Pemimpin Partai Brexit Inggris, Nigel Farage, menolak untuk mundur lebih jauh dalam pemilihan parlemen di lebih banyak daerah pemilihan demi mendukung Partai Konservatif Perdana Menteri Boris Johnson. Para sponsor Partai Konservatif sebelumnya telah mendesak dia untuk melakukannya.
Pada hari Senin, dia mengumumkan bahwa partainya tidak akan berpartisipasi di 317 daerah pemilihan di mana Partai Konservatif memenangkan suara pada pemilihan nasional sebelumnya. Langkah ini dapat membuka jalan bagi mayoritas konservatif di parlemen serta mendukung kesepakatan Brexit Johnson.
Farage dan Johnson sama-sama mengejar suara pemilih yang mendukung Brexit. Sponsor Brexit kaya, Arron Banks, minggu ini memberi tekanan kepada Farage agar tidak bersaing dengan Johnson. Hal ini karena persaingan tersebut justru dapat menguntungkan partai oposisi, Labour. Farage menegaskan bahwa tujuannya tetap untuk memenangkan kursi sebagai Partai Brexit dari Labour sehingga pendukung Brexit di Dewan Rakyat dapat menahan Boris Johnson pada janjinya untuk membawa Inggris keluar dari Uni Eropa.
Partai Konservatif Perdana Menteri Johnson mengalami peningkatan dalam survei opini terbaru. Partai tersebut memperoleh dukungan 43 persen dari responden, naik tiga poin persentase dibandingkan survei sebelumnya. Partai oposisi terbesar, Labour, tetap stabil di angka 30 persen.
Survei dilakukan setelah Partai Brexit mengumumkan tidak akan mengajukan kandidat di daerah pemilihan yang dimenangkan oleh Konservatif pada 2017. Langkah ini bertujuan untuk mencegah terpecahnya suara pendukung Brexit di suatu daerah dan memungkinkan oposisi memenangkan kursi tersebut.

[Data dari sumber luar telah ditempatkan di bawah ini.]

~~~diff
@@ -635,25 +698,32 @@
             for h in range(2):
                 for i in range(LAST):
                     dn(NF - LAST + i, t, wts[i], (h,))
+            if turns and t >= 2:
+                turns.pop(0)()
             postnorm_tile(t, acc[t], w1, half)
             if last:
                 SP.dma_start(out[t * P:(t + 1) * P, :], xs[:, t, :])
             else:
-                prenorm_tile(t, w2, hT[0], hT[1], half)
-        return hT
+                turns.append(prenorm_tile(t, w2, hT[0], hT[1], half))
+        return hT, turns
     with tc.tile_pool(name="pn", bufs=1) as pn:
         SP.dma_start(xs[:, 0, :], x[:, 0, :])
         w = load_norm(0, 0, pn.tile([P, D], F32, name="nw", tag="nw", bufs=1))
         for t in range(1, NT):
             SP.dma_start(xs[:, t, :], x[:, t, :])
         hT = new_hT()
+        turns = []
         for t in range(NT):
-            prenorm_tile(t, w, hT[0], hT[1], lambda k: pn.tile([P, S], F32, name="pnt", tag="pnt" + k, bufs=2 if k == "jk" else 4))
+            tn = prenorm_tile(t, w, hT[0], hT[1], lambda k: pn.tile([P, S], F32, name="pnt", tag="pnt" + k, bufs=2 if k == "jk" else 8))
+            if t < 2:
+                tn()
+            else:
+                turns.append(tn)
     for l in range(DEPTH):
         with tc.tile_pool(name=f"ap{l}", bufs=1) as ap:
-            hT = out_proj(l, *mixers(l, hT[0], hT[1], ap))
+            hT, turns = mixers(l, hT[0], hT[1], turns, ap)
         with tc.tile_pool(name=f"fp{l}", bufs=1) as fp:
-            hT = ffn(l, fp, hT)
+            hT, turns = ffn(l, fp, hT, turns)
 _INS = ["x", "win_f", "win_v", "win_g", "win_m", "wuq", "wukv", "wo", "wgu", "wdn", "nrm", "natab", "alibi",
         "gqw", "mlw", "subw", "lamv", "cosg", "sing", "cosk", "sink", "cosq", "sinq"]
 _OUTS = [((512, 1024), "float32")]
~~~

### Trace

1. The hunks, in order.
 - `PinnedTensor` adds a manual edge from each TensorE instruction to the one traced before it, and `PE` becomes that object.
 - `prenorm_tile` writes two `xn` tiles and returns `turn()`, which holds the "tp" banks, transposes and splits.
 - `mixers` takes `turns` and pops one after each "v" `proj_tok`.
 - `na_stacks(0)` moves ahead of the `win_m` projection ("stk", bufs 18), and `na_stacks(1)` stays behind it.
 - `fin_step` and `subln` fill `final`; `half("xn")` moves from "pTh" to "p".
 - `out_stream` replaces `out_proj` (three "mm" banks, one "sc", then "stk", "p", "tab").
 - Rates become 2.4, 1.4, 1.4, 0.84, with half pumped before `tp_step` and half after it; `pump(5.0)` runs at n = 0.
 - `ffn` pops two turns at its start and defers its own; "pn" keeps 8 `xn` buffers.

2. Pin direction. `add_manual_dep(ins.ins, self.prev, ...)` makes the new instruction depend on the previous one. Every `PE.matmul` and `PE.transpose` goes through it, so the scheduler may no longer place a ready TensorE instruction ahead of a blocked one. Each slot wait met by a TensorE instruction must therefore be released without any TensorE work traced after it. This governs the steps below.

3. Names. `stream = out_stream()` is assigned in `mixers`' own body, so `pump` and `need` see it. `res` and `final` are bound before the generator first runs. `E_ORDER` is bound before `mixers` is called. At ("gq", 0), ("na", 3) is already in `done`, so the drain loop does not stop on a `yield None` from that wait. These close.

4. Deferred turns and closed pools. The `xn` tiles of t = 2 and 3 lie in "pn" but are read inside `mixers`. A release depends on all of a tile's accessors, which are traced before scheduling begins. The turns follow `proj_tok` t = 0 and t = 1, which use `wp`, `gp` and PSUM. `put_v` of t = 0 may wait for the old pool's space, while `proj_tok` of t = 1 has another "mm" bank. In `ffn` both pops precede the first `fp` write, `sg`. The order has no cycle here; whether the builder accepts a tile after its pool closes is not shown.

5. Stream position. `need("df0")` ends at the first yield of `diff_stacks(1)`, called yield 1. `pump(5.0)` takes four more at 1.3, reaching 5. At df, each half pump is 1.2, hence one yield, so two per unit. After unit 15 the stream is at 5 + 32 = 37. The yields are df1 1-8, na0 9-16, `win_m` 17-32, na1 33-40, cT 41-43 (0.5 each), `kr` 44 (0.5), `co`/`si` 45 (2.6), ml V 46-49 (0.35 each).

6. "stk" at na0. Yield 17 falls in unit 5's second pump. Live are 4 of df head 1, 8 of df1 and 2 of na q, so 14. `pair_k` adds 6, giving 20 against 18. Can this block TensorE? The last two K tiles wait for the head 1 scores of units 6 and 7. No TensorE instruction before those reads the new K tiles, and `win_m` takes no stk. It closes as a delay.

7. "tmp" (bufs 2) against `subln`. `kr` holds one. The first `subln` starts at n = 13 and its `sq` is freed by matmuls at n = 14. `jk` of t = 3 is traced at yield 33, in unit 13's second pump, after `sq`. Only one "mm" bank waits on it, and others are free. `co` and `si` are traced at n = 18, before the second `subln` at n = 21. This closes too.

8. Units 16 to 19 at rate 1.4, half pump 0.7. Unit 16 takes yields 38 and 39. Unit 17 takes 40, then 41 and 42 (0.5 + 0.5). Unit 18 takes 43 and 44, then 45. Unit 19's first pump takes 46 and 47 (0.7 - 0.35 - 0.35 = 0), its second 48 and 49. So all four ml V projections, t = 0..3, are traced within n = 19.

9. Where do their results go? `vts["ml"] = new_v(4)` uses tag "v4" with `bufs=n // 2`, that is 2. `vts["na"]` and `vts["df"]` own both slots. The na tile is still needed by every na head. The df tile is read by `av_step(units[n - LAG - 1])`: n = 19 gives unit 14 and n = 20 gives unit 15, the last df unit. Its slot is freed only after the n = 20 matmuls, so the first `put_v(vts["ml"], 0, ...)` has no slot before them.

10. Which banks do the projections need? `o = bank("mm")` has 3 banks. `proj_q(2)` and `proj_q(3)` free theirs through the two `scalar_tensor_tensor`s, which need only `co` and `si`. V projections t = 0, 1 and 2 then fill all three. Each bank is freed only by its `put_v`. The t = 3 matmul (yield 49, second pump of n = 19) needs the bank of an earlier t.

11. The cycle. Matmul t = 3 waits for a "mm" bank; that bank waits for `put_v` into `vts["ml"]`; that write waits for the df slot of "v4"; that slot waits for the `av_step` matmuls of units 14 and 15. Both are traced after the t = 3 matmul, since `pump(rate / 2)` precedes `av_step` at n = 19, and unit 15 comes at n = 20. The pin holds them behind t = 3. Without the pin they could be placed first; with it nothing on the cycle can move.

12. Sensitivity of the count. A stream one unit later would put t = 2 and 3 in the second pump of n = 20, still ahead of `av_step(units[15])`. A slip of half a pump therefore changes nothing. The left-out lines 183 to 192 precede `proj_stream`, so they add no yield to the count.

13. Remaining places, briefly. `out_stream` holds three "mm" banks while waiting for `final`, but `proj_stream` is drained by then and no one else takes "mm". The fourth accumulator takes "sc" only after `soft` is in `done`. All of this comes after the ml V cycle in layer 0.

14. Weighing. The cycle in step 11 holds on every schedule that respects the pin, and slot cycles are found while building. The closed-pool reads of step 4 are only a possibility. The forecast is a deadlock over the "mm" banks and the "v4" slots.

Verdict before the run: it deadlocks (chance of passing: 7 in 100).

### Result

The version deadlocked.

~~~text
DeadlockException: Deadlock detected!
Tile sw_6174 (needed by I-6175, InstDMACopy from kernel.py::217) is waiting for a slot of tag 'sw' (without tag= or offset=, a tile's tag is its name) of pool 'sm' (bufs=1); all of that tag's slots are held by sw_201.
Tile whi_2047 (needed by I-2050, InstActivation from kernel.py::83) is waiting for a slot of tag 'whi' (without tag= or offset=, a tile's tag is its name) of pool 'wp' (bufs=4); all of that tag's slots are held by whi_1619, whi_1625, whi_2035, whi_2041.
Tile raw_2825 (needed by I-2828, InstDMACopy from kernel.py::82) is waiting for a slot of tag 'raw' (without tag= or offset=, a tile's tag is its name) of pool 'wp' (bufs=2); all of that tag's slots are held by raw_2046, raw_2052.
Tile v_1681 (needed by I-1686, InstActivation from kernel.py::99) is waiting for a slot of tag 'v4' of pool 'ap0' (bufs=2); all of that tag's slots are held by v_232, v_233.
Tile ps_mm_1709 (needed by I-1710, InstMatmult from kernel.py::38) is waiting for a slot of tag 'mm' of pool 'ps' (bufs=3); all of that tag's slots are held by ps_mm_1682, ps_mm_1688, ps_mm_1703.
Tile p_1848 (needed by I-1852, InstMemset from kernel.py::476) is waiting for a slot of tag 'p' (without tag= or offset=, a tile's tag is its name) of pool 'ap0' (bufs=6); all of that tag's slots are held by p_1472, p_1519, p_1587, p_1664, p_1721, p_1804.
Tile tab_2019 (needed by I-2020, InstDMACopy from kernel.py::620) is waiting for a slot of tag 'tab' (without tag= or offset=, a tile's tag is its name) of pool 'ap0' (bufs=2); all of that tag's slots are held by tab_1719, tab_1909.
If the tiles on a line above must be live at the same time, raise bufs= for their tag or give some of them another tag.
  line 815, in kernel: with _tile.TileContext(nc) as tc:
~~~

Adalah masuk akal jika dukungan terhadap Partai Brexit menurun. Dalam survei, partai ini mendapat 5 persen suara, turun tiga poin persentase. Partai Liberal Demokrat yang pro-Eropa tetap stabil di angka 15 persen.
Survei opini di Inggris umumnya tidak dianggap mutlak. Menurut pengamat, perpecahan mendalam dalam partai-partai serta di dalam daerah pemilihan mengenai pencabutan keanggotaan Uni Eropa semakin menyulitkan untuk mengukur opini publik secara akurat.
Pertanyaan besar lainnya adalah seberapa pentingnya isu selain Brexit bagi para pemilih. Pada pemilu 2017, terlihat jelas bahwa kepentingan Brexit terlampau dibesar-besarkan.
Hal ini bisa terjadi lagi sekarang, di mana pemimpin Labour, Jeremy Corbyn, telah mengajukan agenda cukup kiri dengan peningkatan pajak untuk orang kaya dan nasionalisasi perusahaan milik negara. Selain itu, Partai Hijau berusaha, seperti di negara Uni Eropa lainnya, untuk menjadikan isu Iklim dan Lingkungan sebagai topik utama diskusi. Di Skotlandia, nasionalis Skotlandia sangat gencar mengupayakan referendum mengenai kemerdekaan Skotlandia.